Material supplied.
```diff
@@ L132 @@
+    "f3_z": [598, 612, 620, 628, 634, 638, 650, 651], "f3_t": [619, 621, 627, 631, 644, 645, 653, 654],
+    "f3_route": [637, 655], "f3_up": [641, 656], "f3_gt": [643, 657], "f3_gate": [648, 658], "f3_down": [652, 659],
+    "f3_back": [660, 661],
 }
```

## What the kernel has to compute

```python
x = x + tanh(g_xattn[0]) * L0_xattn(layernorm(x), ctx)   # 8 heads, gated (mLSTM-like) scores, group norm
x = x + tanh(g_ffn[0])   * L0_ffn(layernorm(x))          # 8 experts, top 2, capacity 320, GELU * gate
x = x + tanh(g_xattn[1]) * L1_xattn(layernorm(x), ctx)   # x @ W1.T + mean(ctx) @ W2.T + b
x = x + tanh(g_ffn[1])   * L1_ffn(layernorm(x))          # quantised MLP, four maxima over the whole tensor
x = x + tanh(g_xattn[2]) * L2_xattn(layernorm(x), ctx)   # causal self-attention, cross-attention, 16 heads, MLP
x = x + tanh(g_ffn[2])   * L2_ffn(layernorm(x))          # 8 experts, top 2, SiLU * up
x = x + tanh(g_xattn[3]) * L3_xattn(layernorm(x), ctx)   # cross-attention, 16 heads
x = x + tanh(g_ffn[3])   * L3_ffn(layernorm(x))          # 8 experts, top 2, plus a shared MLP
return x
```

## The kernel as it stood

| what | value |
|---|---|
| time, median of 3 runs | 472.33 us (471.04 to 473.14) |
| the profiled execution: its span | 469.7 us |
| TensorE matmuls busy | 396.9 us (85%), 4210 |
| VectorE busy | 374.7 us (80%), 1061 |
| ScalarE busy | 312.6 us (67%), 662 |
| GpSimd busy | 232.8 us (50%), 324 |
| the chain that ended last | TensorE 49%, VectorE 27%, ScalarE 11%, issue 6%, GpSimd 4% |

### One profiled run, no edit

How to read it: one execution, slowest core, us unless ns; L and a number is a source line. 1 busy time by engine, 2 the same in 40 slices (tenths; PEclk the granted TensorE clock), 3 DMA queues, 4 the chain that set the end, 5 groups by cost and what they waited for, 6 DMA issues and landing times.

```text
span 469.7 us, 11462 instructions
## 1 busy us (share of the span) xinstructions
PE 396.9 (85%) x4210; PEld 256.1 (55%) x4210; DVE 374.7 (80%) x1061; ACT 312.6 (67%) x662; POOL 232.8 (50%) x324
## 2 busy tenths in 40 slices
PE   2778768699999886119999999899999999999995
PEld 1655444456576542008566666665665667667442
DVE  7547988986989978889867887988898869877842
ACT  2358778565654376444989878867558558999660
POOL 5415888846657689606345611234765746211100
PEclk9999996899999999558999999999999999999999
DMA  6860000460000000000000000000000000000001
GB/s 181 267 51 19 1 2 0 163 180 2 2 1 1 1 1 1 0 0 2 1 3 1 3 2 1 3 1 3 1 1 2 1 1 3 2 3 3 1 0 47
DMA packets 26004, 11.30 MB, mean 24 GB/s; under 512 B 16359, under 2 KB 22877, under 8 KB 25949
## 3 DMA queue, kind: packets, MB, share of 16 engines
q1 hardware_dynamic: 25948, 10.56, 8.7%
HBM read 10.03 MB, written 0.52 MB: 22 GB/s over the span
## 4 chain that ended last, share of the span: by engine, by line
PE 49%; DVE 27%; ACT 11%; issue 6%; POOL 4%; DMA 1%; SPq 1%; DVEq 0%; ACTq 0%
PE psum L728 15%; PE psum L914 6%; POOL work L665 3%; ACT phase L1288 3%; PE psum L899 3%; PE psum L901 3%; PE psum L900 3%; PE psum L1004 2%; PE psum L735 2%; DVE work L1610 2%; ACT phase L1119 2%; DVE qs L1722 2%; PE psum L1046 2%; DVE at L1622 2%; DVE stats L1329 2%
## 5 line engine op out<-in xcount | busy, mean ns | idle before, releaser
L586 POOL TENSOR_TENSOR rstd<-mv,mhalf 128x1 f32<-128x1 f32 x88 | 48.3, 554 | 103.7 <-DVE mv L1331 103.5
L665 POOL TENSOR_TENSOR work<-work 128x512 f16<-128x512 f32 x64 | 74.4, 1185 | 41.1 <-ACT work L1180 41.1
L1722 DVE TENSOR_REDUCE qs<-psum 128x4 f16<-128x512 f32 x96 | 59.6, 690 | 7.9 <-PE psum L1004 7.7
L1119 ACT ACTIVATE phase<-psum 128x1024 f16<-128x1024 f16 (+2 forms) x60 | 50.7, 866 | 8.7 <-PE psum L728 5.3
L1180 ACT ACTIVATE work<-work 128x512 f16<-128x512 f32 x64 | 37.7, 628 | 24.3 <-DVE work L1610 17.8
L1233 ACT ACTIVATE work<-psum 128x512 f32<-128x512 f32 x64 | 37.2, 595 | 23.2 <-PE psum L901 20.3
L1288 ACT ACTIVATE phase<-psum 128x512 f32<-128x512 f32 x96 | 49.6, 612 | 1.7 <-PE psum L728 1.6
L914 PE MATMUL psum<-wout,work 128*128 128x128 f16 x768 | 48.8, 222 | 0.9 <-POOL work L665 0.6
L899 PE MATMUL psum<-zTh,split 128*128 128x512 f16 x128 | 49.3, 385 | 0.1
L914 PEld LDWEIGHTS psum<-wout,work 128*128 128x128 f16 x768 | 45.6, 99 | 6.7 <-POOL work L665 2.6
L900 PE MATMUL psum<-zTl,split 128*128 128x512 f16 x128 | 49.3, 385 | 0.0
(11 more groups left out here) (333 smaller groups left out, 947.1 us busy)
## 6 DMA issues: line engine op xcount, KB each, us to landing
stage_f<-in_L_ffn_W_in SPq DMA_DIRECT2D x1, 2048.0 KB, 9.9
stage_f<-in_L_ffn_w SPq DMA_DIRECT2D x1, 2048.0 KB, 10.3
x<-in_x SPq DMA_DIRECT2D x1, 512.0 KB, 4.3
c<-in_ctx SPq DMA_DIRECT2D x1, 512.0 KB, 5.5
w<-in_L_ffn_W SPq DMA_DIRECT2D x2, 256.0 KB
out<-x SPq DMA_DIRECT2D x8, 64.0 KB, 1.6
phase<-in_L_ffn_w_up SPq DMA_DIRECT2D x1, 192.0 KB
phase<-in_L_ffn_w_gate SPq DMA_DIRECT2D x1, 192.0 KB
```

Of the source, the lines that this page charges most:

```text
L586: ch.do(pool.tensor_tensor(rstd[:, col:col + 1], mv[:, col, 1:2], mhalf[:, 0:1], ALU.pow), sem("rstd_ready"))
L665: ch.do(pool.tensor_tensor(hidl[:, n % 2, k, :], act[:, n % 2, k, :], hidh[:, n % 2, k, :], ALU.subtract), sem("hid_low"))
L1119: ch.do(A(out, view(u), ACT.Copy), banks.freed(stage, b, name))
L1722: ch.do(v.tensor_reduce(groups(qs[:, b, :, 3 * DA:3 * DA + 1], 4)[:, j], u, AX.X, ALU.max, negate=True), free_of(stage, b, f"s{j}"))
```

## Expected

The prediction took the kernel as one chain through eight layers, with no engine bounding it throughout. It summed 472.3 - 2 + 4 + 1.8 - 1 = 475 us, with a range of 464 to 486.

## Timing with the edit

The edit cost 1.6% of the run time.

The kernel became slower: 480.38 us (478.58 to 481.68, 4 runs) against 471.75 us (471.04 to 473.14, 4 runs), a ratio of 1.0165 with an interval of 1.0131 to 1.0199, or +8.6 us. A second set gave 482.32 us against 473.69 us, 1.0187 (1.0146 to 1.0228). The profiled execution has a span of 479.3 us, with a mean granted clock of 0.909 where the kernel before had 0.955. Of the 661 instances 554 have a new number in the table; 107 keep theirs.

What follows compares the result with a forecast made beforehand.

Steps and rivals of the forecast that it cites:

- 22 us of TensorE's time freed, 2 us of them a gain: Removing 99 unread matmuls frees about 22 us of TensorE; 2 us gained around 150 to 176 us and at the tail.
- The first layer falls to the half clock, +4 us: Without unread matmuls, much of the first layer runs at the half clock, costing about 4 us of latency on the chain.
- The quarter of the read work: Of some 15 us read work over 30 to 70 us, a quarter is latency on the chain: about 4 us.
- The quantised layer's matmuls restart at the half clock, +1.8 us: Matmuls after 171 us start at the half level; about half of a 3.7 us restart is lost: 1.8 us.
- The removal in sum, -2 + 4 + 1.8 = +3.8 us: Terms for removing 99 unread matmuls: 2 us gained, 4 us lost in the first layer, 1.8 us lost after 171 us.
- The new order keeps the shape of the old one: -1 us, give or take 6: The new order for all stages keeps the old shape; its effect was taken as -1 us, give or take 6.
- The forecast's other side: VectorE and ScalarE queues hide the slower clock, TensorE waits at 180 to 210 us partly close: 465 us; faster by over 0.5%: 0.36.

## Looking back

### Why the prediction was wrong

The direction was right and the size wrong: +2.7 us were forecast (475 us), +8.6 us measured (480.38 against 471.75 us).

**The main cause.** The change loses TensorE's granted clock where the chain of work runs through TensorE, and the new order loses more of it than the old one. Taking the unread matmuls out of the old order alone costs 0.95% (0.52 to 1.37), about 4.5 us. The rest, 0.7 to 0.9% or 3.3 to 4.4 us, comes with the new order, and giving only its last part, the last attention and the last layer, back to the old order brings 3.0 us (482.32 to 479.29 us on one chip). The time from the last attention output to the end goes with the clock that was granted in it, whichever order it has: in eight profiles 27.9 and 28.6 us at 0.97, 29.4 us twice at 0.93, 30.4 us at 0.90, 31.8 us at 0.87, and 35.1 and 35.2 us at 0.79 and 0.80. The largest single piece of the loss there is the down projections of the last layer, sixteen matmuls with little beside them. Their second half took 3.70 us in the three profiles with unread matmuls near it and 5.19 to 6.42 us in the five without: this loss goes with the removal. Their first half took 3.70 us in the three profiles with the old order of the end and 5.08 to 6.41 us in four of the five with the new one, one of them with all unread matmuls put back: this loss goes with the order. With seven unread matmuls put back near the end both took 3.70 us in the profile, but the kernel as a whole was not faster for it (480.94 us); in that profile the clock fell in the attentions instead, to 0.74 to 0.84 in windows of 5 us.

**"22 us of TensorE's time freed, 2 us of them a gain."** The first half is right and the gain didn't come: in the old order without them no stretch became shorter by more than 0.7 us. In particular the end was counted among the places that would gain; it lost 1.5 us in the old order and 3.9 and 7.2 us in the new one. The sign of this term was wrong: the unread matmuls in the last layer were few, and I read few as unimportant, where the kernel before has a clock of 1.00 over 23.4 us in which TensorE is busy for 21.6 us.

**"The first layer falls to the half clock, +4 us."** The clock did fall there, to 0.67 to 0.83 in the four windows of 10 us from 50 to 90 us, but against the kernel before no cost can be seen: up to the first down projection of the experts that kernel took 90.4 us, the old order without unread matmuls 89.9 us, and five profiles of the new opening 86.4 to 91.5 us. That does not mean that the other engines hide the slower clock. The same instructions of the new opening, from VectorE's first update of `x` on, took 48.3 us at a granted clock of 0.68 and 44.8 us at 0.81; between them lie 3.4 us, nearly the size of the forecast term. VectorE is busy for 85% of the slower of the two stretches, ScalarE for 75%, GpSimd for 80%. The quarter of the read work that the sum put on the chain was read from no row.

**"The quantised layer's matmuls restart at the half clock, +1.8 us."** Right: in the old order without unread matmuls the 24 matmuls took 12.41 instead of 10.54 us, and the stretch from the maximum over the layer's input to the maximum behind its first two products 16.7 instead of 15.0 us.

Task objective. Tell how many lines in the data include the string "queues". Reply with the number and no other text.

Answer box. 2